--- Directions for this task ---
Starting from the line containing "128 :], xt[half, 2, :], start=False, stop=True", write out the rest of the entries exactly, through the final line, including nothing else.

** Opening Data supplied block **

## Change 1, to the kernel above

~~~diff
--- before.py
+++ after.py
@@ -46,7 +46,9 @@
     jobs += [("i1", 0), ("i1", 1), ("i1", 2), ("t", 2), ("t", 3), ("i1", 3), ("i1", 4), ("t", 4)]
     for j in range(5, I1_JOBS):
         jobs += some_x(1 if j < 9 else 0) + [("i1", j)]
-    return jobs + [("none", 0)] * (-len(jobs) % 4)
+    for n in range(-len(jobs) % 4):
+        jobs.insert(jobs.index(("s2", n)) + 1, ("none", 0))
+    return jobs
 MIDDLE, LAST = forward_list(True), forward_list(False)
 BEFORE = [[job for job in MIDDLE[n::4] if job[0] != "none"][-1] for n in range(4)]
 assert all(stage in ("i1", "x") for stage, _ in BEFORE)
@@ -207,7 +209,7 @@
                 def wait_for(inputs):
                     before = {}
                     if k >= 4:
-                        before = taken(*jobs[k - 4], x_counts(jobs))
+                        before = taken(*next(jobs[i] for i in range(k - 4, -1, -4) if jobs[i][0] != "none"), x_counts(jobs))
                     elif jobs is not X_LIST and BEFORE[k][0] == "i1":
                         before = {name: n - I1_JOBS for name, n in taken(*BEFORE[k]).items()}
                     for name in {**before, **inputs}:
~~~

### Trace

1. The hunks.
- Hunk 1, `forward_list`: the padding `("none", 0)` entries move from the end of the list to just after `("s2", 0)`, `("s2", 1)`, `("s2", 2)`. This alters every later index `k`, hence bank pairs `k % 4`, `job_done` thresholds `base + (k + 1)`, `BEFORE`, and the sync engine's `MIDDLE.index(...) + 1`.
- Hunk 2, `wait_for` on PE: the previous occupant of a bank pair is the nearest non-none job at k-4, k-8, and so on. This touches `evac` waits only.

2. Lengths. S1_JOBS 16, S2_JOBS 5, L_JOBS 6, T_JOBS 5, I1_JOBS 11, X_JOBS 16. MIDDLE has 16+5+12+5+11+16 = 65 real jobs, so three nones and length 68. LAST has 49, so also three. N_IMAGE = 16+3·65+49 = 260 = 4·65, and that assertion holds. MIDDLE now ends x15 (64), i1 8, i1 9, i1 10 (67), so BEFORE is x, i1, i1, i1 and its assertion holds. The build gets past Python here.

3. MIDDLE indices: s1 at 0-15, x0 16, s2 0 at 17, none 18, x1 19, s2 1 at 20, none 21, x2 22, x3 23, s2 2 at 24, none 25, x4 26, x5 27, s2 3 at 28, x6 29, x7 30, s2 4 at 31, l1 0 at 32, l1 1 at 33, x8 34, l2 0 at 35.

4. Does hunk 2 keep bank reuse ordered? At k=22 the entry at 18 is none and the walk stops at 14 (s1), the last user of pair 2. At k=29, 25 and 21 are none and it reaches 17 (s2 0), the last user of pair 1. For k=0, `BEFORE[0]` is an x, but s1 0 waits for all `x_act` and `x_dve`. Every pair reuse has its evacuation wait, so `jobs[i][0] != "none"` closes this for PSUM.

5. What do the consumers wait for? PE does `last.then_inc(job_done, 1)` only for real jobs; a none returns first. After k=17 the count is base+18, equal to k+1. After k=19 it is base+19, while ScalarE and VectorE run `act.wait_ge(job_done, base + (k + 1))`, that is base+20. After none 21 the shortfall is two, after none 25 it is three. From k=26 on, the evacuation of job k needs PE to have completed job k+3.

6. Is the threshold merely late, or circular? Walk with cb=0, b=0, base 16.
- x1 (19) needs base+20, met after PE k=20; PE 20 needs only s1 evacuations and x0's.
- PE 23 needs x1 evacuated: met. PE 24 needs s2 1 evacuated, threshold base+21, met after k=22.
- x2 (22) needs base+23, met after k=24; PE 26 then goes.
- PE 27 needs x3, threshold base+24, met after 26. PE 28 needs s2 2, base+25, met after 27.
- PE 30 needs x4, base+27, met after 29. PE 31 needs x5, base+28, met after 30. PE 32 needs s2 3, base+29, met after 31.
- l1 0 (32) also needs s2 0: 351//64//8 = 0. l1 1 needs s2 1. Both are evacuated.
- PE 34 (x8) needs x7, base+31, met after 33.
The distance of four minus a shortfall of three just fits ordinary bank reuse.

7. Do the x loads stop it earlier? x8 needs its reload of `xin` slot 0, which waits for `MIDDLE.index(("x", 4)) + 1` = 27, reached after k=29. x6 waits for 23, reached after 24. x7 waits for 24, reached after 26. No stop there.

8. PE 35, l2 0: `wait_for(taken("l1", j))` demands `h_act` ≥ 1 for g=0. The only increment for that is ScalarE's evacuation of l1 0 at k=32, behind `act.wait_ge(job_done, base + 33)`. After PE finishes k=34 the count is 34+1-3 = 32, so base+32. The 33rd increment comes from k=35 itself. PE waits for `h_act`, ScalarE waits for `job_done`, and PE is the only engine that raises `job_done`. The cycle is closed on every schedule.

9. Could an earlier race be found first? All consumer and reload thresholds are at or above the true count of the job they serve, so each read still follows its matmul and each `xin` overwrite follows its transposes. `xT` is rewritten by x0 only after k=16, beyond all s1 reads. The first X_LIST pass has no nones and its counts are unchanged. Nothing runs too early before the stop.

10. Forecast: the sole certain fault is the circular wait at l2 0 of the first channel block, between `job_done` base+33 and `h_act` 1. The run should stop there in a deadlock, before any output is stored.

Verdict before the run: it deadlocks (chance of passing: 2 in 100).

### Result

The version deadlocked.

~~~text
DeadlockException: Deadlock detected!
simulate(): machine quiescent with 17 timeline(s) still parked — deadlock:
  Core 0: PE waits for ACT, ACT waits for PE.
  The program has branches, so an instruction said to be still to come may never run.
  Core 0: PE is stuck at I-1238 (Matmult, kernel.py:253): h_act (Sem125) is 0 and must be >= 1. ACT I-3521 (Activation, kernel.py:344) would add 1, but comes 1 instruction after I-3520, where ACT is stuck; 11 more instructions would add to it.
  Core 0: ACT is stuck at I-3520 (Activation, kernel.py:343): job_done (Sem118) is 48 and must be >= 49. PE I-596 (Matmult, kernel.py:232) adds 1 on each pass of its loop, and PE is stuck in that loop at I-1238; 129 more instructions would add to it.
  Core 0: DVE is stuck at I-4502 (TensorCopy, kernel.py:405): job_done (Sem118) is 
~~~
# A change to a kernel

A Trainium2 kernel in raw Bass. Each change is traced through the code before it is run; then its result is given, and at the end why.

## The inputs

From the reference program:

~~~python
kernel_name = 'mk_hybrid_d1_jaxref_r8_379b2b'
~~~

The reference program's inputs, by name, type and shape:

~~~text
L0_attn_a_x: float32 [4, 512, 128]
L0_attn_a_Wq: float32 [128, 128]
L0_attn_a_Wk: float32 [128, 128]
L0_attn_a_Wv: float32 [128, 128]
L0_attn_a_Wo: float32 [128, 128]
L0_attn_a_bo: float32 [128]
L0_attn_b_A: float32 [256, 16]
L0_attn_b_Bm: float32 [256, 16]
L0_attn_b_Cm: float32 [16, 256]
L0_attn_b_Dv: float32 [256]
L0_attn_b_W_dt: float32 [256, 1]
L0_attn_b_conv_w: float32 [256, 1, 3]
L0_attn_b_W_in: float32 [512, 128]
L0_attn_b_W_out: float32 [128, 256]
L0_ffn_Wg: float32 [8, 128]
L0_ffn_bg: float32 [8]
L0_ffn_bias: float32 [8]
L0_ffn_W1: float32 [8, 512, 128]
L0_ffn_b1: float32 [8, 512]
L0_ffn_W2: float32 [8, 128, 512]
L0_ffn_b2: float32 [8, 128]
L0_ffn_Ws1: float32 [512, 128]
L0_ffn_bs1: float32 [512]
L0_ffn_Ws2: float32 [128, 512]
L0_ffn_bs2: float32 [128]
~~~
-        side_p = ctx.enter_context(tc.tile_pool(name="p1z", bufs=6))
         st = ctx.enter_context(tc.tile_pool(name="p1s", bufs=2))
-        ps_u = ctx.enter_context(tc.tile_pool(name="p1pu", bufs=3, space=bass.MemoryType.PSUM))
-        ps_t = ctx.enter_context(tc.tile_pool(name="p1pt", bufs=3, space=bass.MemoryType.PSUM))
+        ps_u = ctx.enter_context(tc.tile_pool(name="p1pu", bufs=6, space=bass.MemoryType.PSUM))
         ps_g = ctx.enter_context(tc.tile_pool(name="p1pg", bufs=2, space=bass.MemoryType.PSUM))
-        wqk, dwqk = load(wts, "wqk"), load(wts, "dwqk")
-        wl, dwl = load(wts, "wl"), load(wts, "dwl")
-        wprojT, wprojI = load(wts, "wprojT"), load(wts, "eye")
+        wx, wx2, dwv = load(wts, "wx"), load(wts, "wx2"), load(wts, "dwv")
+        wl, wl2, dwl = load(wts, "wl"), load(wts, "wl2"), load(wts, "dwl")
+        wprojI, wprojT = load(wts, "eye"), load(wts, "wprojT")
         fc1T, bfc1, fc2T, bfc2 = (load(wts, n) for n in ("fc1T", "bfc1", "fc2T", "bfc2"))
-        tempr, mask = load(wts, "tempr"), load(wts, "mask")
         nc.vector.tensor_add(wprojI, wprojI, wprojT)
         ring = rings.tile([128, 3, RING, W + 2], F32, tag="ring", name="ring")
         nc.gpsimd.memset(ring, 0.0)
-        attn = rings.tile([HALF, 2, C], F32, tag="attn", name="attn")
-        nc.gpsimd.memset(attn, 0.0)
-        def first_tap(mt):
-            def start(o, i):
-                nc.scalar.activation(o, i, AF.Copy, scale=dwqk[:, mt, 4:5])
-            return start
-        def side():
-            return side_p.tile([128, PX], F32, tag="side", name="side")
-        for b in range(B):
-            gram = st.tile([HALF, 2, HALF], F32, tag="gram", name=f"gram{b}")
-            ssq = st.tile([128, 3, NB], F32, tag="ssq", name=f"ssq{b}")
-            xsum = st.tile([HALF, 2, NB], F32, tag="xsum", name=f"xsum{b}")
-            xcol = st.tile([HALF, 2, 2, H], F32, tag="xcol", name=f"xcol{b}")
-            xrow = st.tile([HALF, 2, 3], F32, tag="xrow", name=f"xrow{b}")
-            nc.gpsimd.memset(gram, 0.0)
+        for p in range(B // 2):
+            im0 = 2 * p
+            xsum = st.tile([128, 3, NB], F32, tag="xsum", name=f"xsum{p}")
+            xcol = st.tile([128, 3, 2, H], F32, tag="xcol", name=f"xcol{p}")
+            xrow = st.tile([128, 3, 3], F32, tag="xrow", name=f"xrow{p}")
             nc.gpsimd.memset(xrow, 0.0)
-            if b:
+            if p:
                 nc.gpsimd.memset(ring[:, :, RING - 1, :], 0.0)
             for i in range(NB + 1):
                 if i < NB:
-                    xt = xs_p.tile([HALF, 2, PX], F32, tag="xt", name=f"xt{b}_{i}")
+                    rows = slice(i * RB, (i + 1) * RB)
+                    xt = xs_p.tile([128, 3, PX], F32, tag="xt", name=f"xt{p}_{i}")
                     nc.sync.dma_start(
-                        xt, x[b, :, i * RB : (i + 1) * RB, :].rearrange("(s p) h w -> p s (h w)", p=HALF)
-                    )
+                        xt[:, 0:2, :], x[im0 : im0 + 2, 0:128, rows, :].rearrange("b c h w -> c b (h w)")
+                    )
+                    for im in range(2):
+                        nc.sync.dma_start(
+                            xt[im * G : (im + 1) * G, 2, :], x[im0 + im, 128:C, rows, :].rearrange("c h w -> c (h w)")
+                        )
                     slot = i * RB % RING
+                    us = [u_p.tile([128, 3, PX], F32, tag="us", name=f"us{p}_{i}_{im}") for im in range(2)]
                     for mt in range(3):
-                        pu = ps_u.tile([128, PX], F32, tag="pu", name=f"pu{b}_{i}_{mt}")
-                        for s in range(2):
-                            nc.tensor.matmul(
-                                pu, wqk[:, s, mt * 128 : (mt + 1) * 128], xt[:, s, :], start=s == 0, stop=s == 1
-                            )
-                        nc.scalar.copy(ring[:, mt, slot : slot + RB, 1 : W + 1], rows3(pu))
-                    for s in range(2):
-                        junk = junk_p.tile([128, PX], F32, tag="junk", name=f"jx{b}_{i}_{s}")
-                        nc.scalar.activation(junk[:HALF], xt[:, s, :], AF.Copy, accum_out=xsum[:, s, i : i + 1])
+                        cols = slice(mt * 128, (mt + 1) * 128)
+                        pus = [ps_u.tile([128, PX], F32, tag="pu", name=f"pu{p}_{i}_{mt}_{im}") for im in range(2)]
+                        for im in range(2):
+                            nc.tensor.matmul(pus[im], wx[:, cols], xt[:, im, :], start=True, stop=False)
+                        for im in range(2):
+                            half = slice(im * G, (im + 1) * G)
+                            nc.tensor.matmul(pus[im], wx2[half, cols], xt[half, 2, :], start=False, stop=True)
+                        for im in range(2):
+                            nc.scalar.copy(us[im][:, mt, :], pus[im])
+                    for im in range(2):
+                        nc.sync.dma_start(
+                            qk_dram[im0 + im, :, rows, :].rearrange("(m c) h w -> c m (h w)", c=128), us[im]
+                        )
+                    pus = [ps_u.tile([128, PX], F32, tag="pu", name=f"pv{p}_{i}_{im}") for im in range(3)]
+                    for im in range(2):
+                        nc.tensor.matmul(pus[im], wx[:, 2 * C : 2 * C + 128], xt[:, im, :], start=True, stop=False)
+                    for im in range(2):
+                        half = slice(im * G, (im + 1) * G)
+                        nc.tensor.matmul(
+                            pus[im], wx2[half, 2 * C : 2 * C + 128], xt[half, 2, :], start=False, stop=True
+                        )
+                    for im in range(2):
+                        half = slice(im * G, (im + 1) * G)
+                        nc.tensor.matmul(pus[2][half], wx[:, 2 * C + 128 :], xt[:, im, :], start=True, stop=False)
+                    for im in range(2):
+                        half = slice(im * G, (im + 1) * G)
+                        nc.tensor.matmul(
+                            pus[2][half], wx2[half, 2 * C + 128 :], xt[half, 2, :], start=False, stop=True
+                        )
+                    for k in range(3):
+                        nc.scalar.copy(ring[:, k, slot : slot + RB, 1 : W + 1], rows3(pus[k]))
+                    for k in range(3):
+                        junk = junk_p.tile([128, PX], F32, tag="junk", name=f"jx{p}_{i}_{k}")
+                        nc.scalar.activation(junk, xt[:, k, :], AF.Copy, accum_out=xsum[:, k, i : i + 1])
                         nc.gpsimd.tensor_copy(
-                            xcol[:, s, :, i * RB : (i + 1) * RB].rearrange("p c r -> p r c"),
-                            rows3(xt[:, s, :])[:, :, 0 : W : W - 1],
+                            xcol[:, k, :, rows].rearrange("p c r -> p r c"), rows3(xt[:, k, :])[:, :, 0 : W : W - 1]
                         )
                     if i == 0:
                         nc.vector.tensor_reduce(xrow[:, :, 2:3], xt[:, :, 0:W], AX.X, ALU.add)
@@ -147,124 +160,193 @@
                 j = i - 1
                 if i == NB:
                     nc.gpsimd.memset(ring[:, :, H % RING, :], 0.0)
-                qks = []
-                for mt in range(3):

** Closing Data supplied block **

--- Exercise answer ---
+                            pus[2][half], wx2[half, 2 * C + 128 :], xt[half, 2, :], start=False, stop=True
+                        )
+                    for k in range(3):
+                        nc.scalar.copy(ring[:, k, slot : slot + RB, 1 : W + 1], rows3(pus[k]))
+                    for k in range(3):
+                        junk = junk_p.tile([128, PX], F32, tag="junk", name=f"jx{p}_{i}_{k}")
+                        nc.scalar.activation(junk, xt[:, k, :], AF.Copy, accum_out=xsum[:, k, i : i + 1])
                         nc.gpsimd.tensor_copy(
-                            xcol[:, s, :, i * RB : (i + 1) * RB].rearrange("p c r -> p r c"),
-                            rows3(xt[:, s, :])[:, :, 0 : W : W - 1],
+                            xcol[:, k, :, rows].rearrange("p c r -> p r c"), rows3(xt[:, k, :])[:, :, 0 : W : W - 1]
                         )
                     if i == 0:
                         nc.vector.tensor_reduce(xrow[:, :, 2:3], xt[:, :, 0:W], AX.X, ALU.add)
@@ -147,124 +160,193 @@
                 j = i - 1
                 if i == NB:
                     nc.gpsimd.memset(ring[:, :, H % RING, :], 0.0)
-                qks = []
-                for mt in range(3):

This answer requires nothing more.